Дремота слетела с нее, как спугнутая птица, и она очень вдруг оживилась.
"А! — подумал я. — Значит, она знает! Значит, скажет!"
— Я слышал, — отвечаю ей, — как нынче говорили… Только вы этого никому не сказывайте!
— Не скажу, не скажу!
— Я слышал, что прошлого году отец Еремей сбирал людей на молебен…
— Ну?
— И будеть теперь опять сбирать…
— Опять будет!
Она в одно мгновение до крайности разволновалась.
— Опять будет! опять будет! — повторяла она. — Опять!
— И люди очень этим обижаются…
— Да как же не обижаться! Уж такая это обида, что не дай бог такой и супостату! Ах, житье, житье!
Я между тем оглянулся во все стороны и, понизив голос, рассказал ей слышанный мною на ступеньках церковного крыльца разговор.
Она повторила:
— Ах, житье, житье!
— Какой же это такой особенный молебен на Ивана-Воина? — спросил я. — Чем он людям обиден?
— Как чем? Он это целый год точит-точит нас, да еще и насмешку над нами такую строит!
— Какую насмешку?
— Как какую насмешку! Он же нас жучит, да мы ж и намаливай на себя напасти!
— Как намаливай напасти?
— Ах, бестолковый ты какой! Иван-Воин великий угодник и воин, и он от врагов помогает. Как ему помолиться, сейчас всяких он врагов попутает. Ну, вот ты на меня сердит, и ты на меня замышляешь, а я пойду, отслужу Ивану-Воину и тебя не боюсь, — потому он меня покроет, а тебя победит, так что ты ничего надо мной не сможешь сделать. Ну, вот он (это местоименье означало отца Еремея) и выдумал: целый год нас мучит, а потом и служит от нас молебен и нас заставляет молиться, чтоб ему победить!

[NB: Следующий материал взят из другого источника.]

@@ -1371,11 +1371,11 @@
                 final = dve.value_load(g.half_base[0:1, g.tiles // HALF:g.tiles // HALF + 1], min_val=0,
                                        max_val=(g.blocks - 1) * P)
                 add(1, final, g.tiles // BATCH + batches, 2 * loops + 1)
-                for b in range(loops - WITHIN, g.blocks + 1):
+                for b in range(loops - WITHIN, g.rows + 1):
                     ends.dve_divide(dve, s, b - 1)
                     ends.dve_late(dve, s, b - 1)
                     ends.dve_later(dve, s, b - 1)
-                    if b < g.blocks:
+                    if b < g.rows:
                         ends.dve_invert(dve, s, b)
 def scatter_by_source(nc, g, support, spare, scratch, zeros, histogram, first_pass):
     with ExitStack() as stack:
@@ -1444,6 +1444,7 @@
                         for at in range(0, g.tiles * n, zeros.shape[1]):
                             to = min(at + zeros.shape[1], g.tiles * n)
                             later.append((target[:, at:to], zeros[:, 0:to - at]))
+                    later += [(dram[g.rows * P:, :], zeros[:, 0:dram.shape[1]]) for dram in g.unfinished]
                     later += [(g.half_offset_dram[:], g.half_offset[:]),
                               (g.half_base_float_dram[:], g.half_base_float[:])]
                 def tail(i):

Она совсем преобразилась; вместо терпеливой, безмятежной Лизаветы предо мной была какая-то страстная женщина: лицо ее пылало, глаза метали молнии.
Я тотчас же сообразил, что подобное лукавое моленье не может быть принято Иваном-Воином, но затруднялся, как это поясней выразить.
— Иван-Воин не послушает, — сказал я.
— Не послушает! Тут не то, что послушает или не послушает, а то, что он так над нами мудрует!
— Все угодники очень милостивые, — продолжал я, — и заступаются за обиженных — они так и называются «заступники». А злого они никого не послушают. И бояться нечего.
— Я не боюсь, — мне не страшно, а горько мне! Горько, что он так мудрует над нами! Уж очень это горько! Кабы…
Тут дверь отворилась, и на крылечко вышла Ненила.
Ненила, облеченная в розовые одежды, сияющая запястьями, ожерельями, перстнями и внутренним ликованием, ослепляла взоры.
— Хорошенький! — проговорила она, ухмыляясь и алея во всю щеку. — Хорошенький!
Видя, что Лизавета ничего не отвечает, она ее окликнула:
— Лизавета, а Лизавета!
— Что вам? — ответила Лизавета, видимо стараясь овладеть своими взволнованными чувствами.
— Хорошенький!
И она снова так поалела, что я подумал, не поперхнулась ли она.
— Хорош, — ответила Лизавета, — очень хорош. Дай вам бог совет да любовь!
Лизавета уж овладела собою.
— Кабы ты поближе-то посмотрела, какой! — сказала Ненила. — Ах!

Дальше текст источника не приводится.